En el caso del Escalante, cuya producción mayor está en Chubut, alcanzaría en julio próximo los US$ 47, un poco menos de un 8% debajo de su valor actual.
Según las condiciones que se manejan en la negociación, el acuerdo será transitorio hasta un mes antes de la vigencia de los valores internacionales, algo que ocurrirá en septiembre del año próximo. Además, si el precio que contempla el acuerdo resulta inferior al internacional en un momento determinado, desde el mes siguiente se aplicarán las referencias internacionales.
También se contemplarán los vaivenes cambiarios locales, por lo que el convenio regirá dentro de una banda de paridad entre el peso y el dólar que aún no se definió (salvo la venta de combustibles, el mercado petrolero está dolarizado en la Argentina).
Esa propuesta no termina de convencer a varios de los actores de la industria. Los más molestos son los dueños del petróleo de Chubut, un lote liderado por Pan American Energy (PAE), de la familia Bulgheroni, la china Cnooc y la británica BP, del que participan también la firma chilena Sipetrol y Tecpetrol, la petrolera del grupo Techint. No lo dirán públicamente, pero creen que la negociación actual las penaliza, dado que contempla al final del camino una diferencia de US$ 10 entre su barril y el neuquino (donde se concentra la producción de YPF).
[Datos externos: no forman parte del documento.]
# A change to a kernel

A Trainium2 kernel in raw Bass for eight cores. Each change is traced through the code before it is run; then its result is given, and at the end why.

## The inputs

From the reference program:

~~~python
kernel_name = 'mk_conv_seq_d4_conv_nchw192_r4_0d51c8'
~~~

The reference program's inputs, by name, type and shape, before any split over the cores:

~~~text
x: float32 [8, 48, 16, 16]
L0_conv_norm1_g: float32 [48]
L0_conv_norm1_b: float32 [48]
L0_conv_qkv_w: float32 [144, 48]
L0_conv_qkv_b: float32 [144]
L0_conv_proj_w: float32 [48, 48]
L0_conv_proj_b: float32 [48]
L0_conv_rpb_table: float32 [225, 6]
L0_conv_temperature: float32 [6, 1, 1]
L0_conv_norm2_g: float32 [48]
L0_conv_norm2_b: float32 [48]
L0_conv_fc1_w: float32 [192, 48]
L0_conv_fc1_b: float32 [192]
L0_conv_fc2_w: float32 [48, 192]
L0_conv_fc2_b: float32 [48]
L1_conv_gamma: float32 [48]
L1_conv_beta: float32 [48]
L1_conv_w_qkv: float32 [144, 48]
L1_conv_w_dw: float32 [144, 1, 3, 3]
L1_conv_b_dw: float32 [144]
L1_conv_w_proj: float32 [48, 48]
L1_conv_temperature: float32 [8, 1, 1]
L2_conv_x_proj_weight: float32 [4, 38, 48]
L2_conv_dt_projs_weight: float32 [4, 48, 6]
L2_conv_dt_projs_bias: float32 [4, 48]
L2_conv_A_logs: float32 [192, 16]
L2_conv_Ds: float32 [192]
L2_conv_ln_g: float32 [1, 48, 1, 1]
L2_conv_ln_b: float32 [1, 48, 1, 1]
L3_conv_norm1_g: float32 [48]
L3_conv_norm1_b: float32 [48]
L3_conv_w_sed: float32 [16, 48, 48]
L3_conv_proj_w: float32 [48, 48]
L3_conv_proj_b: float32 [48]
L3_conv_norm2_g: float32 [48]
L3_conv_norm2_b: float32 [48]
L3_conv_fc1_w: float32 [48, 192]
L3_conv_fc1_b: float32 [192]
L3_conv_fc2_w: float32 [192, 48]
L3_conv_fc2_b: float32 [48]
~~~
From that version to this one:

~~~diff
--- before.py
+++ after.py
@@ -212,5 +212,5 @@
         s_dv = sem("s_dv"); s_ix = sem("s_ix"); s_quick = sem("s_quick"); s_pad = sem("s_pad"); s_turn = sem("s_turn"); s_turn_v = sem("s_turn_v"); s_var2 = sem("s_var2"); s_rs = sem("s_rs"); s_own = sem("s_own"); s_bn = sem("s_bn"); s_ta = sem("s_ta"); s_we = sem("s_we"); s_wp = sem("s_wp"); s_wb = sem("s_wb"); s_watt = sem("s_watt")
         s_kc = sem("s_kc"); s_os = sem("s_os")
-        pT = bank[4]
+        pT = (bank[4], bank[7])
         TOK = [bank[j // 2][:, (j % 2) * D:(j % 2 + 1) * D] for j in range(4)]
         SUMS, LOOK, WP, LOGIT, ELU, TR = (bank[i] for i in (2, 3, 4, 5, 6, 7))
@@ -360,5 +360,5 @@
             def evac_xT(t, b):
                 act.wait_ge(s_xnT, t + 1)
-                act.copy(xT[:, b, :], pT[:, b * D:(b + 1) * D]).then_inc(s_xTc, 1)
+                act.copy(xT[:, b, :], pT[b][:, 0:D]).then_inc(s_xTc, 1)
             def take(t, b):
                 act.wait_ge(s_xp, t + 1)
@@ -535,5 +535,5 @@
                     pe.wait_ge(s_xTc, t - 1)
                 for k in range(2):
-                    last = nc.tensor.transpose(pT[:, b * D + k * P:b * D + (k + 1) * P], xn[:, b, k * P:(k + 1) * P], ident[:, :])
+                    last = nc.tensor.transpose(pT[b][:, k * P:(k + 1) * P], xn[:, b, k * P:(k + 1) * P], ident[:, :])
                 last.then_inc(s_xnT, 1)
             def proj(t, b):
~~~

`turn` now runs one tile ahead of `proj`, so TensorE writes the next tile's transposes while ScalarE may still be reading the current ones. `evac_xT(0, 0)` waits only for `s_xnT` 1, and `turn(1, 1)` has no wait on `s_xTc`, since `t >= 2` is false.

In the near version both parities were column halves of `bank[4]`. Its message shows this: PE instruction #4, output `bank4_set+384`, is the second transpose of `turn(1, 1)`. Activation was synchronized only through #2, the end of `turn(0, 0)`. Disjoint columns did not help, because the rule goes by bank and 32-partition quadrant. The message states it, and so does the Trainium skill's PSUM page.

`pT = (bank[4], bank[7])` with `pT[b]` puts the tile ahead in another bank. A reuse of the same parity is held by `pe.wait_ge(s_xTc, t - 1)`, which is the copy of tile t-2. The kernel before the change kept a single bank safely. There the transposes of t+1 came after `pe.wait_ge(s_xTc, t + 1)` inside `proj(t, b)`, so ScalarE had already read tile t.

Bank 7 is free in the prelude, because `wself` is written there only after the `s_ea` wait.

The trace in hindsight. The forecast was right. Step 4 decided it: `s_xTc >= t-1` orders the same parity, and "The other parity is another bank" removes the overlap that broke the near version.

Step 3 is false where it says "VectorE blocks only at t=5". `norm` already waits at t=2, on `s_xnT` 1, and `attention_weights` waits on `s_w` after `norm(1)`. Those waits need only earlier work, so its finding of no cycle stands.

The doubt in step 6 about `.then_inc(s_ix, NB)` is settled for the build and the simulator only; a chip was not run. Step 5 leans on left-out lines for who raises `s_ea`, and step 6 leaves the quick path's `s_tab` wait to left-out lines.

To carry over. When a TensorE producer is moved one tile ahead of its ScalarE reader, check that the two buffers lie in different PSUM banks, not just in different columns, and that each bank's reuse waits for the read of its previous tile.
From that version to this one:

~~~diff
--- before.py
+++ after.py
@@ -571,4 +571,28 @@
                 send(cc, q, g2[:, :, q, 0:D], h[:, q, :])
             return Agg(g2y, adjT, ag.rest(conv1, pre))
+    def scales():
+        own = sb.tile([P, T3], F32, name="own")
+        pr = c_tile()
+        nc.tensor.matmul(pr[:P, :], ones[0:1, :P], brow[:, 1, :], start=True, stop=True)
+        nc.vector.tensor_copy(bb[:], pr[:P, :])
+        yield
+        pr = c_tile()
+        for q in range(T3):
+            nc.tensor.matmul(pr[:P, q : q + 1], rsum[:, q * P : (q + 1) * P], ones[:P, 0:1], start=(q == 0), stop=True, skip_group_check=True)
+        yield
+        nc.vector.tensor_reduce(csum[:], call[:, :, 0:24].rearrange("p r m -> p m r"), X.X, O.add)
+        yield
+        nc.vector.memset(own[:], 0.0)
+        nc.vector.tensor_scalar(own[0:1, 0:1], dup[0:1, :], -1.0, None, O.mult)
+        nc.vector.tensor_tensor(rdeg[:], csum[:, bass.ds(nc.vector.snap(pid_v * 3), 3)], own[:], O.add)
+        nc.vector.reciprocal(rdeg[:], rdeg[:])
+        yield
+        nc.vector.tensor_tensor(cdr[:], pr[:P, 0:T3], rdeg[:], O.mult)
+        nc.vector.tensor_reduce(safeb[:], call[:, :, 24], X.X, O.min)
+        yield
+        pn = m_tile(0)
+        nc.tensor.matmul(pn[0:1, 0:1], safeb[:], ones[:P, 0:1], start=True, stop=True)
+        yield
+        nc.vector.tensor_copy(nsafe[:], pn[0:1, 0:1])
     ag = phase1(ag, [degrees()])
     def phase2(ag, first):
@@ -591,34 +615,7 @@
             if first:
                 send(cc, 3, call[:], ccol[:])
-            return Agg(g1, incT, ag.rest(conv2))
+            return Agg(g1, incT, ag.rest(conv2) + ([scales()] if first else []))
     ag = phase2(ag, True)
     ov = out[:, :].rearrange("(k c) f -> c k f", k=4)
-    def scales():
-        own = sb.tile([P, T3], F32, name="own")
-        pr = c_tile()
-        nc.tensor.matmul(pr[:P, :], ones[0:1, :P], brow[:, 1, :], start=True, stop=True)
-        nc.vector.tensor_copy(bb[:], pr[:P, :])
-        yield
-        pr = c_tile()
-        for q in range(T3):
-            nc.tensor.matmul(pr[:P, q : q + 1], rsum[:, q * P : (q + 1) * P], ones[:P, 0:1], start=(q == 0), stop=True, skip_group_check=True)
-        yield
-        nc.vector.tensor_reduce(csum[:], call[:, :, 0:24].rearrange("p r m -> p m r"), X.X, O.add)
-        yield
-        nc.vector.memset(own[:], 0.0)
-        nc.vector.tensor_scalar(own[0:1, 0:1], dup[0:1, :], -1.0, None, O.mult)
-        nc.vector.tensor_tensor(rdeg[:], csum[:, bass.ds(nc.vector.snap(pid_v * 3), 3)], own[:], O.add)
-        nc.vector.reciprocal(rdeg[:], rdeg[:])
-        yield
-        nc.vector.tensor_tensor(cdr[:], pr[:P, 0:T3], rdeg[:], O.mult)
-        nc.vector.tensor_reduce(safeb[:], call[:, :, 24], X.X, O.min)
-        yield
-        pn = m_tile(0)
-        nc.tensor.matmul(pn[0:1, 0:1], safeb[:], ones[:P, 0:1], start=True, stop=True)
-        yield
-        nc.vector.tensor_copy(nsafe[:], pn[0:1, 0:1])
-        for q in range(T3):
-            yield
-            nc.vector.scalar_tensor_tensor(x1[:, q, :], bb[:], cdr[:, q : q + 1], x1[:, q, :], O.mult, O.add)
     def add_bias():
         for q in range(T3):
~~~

Según sus voceros, la diferencia histórica fue de hasta 6 dólares.
Delante de ellos está el gobernador de la provincia, Mario Das Neves, que está al tanto de las discusiones y criticó públicamente el camino que tomaron. Su molestia tiene explicaciones fiscales: las provincias cobran regalías sobre el precio final de venta de los hidrocarburos, por lo que su reducción implica que recibirán menos recursos de manera inmediata.
Final incierto
Como en todas las grandes negociaciones, difícilmente todos terminen contentos. A la lista de preocupaciones se les suman las refinadoras. La única que no tiene producción propia de petróleo es Shell, al mando de Teófilo Lacroze, sucesor de Aranguren en ese sillón y uno de los más activos en las discusiones. Ocurre que las naftas subieron en el año poco más de 30%. El último incremento fue en mayo.
Pese a que los automovilistas se molestan ante las remarcaciones, esta vez las empresas tienen más motivos para el disgusto, dado que la devaluación, superior al 60% desde diciembre, impactó directamente sobre sus costos, ya que el barril de crudo se paga en dólares y representa en torno del 80% de sus costos. Pese a eso, Aranguren sostuvo la semana pasada que no cree que haya espacio para aumentos de los combustibles este año. Sólo una baja en el barril local de petróleo podría contener los aumentos y volver a recomponer los números de las empresas.
Entre las mayores perjudicadas está YPF. La gestión de la petrolera puso la negociación al tope de la lista de preocupaciones. A los encuentros asisten Gutiérrez y Carlos Alfonsi, uno de los vicepresidentes más importantes, dedicado a la refinación y producción de combustibles. Por el lado de PAE va Marcos Bulgheroni.